Whatever the data contains, copy all of it exactly.

BEGIN Source data

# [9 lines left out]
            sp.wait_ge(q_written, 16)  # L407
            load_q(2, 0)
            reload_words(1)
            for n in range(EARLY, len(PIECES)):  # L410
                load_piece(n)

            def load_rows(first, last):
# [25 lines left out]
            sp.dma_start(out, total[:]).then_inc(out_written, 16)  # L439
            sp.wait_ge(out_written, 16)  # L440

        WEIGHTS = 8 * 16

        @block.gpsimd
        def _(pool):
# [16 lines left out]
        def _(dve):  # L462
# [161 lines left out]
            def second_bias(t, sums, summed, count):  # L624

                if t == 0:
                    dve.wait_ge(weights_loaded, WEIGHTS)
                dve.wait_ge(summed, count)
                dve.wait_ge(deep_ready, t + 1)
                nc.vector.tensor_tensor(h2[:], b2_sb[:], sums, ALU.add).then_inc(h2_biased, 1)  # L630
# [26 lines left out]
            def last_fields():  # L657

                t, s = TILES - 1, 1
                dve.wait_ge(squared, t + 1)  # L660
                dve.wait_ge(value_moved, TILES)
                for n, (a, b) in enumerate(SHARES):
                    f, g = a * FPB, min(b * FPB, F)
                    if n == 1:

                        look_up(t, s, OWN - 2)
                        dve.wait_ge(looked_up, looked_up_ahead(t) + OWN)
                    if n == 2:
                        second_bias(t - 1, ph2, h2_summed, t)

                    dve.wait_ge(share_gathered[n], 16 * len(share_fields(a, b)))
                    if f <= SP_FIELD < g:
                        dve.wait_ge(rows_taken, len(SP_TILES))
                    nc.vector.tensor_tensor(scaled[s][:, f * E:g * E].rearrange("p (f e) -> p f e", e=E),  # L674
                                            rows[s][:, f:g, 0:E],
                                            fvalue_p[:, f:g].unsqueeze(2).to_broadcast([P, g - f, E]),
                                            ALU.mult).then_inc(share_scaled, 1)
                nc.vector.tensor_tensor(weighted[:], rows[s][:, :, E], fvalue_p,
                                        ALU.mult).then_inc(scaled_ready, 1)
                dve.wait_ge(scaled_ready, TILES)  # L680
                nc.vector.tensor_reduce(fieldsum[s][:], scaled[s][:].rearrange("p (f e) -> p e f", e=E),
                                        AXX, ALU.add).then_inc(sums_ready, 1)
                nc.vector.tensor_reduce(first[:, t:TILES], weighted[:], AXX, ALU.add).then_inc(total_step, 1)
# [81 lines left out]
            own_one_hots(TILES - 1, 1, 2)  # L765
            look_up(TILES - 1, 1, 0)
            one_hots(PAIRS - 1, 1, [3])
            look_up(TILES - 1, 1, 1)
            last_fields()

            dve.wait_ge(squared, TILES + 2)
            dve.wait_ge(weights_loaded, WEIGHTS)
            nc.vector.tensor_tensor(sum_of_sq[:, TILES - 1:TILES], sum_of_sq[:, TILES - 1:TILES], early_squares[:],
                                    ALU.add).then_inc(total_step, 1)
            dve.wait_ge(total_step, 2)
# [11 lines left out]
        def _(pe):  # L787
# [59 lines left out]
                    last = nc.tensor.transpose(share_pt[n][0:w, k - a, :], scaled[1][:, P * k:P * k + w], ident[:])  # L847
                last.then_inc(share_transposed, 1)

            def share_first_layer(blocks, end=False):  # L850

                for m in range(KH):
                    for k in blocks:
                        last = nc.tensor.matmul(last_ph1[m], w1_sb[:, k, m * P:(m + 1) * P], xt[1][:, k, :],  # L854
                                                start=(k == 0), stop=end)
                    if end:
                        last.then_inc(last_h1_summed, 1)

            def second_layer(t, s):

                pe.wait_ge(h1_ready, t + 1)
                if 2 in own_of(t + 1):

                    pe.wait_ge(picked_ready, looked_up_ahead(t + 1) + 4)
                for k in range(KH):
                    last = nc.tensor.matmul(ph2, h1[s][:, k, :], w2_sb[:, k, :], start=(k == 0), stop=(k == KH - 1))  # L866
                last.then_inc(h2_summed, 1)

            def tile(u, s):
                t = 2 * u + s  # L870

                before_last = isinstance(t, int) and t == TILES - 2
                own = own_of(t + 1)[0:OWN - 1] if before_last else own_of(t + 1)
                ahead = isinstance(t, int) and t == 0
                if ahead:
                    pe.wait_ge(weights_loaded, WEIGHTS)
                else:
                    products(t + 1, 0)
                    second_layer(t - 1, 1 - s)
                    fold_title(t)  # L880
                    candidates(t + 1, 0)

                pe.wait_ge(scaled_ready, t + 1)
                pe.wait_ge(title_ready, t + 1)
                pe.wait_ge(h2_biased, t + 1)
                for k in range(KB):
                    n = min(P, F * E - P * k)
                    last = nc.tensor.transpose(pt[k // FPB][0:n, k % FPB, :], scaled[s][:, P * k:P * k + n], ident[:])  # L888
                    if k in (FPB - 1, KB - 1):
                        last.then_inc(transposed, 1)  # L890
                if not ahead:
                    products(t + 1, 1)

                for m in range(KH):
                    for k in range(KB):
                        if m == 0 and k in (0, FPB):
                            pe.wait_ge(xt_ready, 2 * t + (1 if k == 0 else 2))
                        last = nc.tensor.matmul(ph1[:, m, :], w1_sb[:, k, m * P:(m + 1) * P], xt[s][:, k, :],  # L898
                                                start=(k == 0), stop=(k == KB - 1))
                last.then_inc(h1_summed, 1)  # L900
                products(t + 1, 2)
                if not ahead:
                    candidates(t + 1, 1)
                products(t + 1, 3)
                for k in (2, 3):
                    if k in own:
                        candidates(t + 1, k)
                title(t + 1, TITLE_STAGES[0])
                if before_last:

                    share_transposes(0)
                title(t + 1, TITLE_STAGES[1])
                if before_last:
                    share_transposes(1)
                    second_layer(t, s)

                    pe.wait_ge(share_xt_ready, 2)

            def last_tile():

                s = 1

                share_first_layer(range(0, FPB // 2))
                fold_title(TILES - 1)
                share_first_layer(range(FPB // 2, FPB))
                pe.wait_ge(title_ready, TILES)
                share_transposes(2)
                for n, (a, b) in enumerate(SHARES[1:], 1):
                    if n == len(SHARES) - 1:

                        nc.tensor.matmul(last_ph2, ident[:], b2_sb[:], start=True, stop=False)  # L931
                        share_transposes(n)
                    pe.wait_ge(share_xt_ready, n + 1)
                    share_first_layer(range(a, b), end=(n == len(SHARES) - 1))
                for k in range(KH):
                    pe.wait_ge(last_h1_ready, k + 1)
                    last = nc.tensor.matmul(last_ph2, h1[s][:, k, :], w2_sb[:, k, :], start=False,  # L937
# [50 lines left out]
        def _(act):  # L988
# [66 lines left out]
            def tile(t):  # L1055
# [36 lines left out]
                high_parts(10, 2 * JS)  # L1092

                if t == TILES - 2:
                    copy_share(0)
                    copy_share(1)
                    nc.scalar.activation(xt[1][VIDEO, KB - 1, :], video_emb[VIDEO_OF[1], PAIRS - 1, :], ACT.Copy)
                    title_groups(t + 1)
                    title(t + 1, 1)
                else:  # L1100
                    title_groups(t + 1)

END Source data

Task response:
# [9 lines left out]
            sp.wait_ge(q_written, 16)  # L407
            load_q(2, 0)
            reload_words(1)
            for n in range(EARLY, len(PIECES)):  # L410
                load_piece(n)

            def load_rows(first, last):
# [25 lines left out]
            sp.dma_start(out, total[:]).then_inc(out_written, 16)  # L439
            sp.wait_ge(out_written, 16)  # L440

        WEIGHTS = 8 * 16

        @block.gpsimd
        def _(pool):
# [16 lines left out]
        def _(dve):  # L462
# [161 lines left out]
            def second_bias(t, sums, summed, count):  # L624

                if t == 0:
                    dve.wait_ge(weights_loaded, WEIGHTS)
                dve.wait_ge(summed, count)
                dve.wait_ge(deep_ready, t + 1)
                nc.vector.tensor_tensor(h2[:], b2_sb[:], sums, ALU.add).then_inc(h2_biased, 1)  # L630
# [26 lines left out]
            def last_fields():  # L657

                t, s = TILES - 1, 1
                dve.wait_ge(squared, t + 1)  # L660
                dve.wait_ge(value_moved, TILES)
                for n, (a, b) in enumerate(SHARES):
                    f, g = a * FPB, min(b * FPB, F)
                    if n == 1:

                        look_up(t, s, OWN - 2)
                        dve.wait_ge(looked_up, looked_up_ahead(t) + OWN)
                    if n == 2:
                        second_bias(t - 1, ph2, h2_summed, t)

                    dve.wait_ge(share_gathered[n], 16 * len(share_fields(a, b)))
                    if f <= SP_FIELD < g:
                        dve.wait_ge(rows_taken, len(SP_TILES))
                    nc.vector.tensor_tensor(scaled[s][:, f * E:g * E].rearrange("p (f e) -> p f e", e=E),  # L674
                                            rows[s][:, f:g, 0:E],
                                            fvalue_p[:, f:g].unsqueeze(2).to_broadcast([P, g - f, E]),
                                            ALU.mult).then_inc(share_scaled, 1)
                nc.vector.tensor_tensor(weighted[:], rows[s][:, :, E], fvalue_p,
                                        ALU.mult).then_inc(scaled_ready, 1)
                dve.wait_ge(scaled_ready, TILES)  # L680
                nc.vector.tensor_reduce(fieldsum[s][:], scaled[s][:].rearrange("p (f e) -> p e f", e=E),
                                        AXX, ALU.add).then_inc(sums_ready, 1)
                nc.vector.tensor_reduce(first[:, t:TILES], weighted[:], AXX, ALU.add).then_inc(total_step, 1)
# [81 lines left out]
            own_one_hots(TILES - 1, 1, 2)  # L765
            look_up(TILES - 1, 1, 0)
            one_hots(PAIRS - 1, 1, [3])
            look_up(TILES - 1, 1, 1)
            last_fields()

            dve.wait_ge(squared, TILES + 2)
            dve.wait_ge(weights_loaded, WEIGHTS)
            nc.vector.tensor_tensor(sum_of_sq[:, TILES - 1:TILES], sum_of_sq[:, TILES - 1:TILES], early_squares[:],
                                    ALU.add).then_inc(total_step, 1)
            dve.wait_ge(total_step, 2)
# [11 lines left out]
        def _(pe):  # L787
# [59 lines left out]
                    last = nc.tensor.transpose(share_pt[n][0:w, k - a, :], scaled[1][:, P * k:P * k + w], ident[:])  # L847
                last.then_inc(share_transposed, 1)

            def share_first_layer(blocks, end=False):  # L850

                for m in range(KH):
                    for k in blocks:
                        last = nc.tensor.matmul(last_ph1[m], w1_sb[:, k, m * P:(m + 1) * P], xt[1][:, k, :],  # L854
                                                start=(k == 0), stop=end)
                    if end:
                        last.then_inc(last_h1_summed, 1)

            def second_layer(t, s):

                pe.wait_ge(h1_ready, t + 1)
                if 2 in own_of(t + 1):

                    pe.wait_ge(picked_ready, looked_up_ahead(t + 1) + 4)
                for k in range(KH):
                    last = nc.tensor.matmul(ph2, h1[s][:, k, :], w2_sb[:, k, :], start=(k == 0), stop=(k == KH - 1))  # L866
                last.then_inc(h2_summed, 1)

            def tile(u, s):
                t = 2 * u + s  # L870

                before_last = isinstance(t, int) and t == TILES - 2
                own = own_of(t + 1)[0:OWN - 1] if before_last else own_of(t + 1)
                ahead = isinstance(t, int) and t == 0
                if ahead:
                    pe.wait_ge(weights_loaded, WEIGHTS)
                else:
                    products(t + 1, 0)
                    second_layer(t - 1, 1 - s)
                    fold_title(t)  # L880
                    candidates(t + 1, 0)

                pe.wait_ge(scaled_ready, t + 1)
                pe.wait_ge(title_ready, t + 1)
                pe.wait_ge(h2_biased, t + 1)
                for k in range(KB):
                    n = min(P, F * E - P * k)
                    last = nc.tensor.transpose(pt[k // FPB][0:n, k % FPB, :], scaled[s][:, P * k:P * k + n], ident[:])  # L888
                    if k in (FPB - 1, KB - 1):
                        last.then_inc(transposed, 1)  # L890
                if not ahead:
                    products(t + 1, 1)

                for m in range(KH):
                    for k in range(KB):
                        if m == 0 and k in (0, FPB):
                            pe.wait_ge(xt_ready, 2 * t + (1 if k == 0 else 2))
                        last = nc.tensor.matmul(ph1[:, m, :], w1_sb[:, k, m * P:(m + 1) * P], xt[s][:, k, :],  # L898
                                                start=(k == 0), stop=(k == KB - 1))
                last.then_inc(h1_summed, 1)  # L900
                products(t + 1, 2)
                if not ahead:
                    candidates(t + 1, 1)
                products(t + 1, 3)
                for k in (2, 3):
                    if k in own:
                        candidates(t + 1, k)
                title(t + 1, TITLE_STAGES[0])
                if before_last:

                    share_transposes(0)
                title(t + 1, TITLE_STAGES[1])
                if before_last:
                    share_transposes(1)
                    second_layer(t, s)

                    pe.wait_ge(share_xt_ready, 2)

            def last_tile():

                s = 1

                share_first_layer(range(0, FPB // 2))
                fold_title(TILES - 1)
                share_first_layer(range(FPB // 2, FPB))
                pe.wait_ge(title_ready, TILES)
                share_transposes(2)
                for n, (a, b) in enumerate(SHARES[1:], 1):
                    if n == len(SHARES) - 1:

                        nc.tensor.matmul(last_ph2, ident[:], b2_sb[:], start=True, stop=False)  # L931
                        share_transposes(n)
                    pe.wait_ge(share_xt_ready, n + 1)
                    share_first_layer(range(a, b), end=(n == len(SHARES) - 1))
                for k in range(KH):
                    pe.wait_ge(last_h1_ready, k + 1)
                    last = nc.tensor.matmul(last_ph2, h1[s][:, k, :], w2_sb[:, k, :], start=False,  # L937
# [50 lines left out]
        def _(act):  # L988
# [66 lines left out]
            def tile(t):  # L1055
# [36 lines left out]
                high_parts(10, 2 * JS)  # L1092

                if t == TILES - 2:
                    copy_share(0)
                    copy_share(1)
                    nc.scalar.activation(xt[1][VIDEO, KB - 1, :], video_emb[VIDEO_OF[1], PAIRS - 1, :], ACT.Copy)
                    title_groups(t + 1)
                    title(t + 1, 1)
                else:  # L1100
                    title_groups(t + 1)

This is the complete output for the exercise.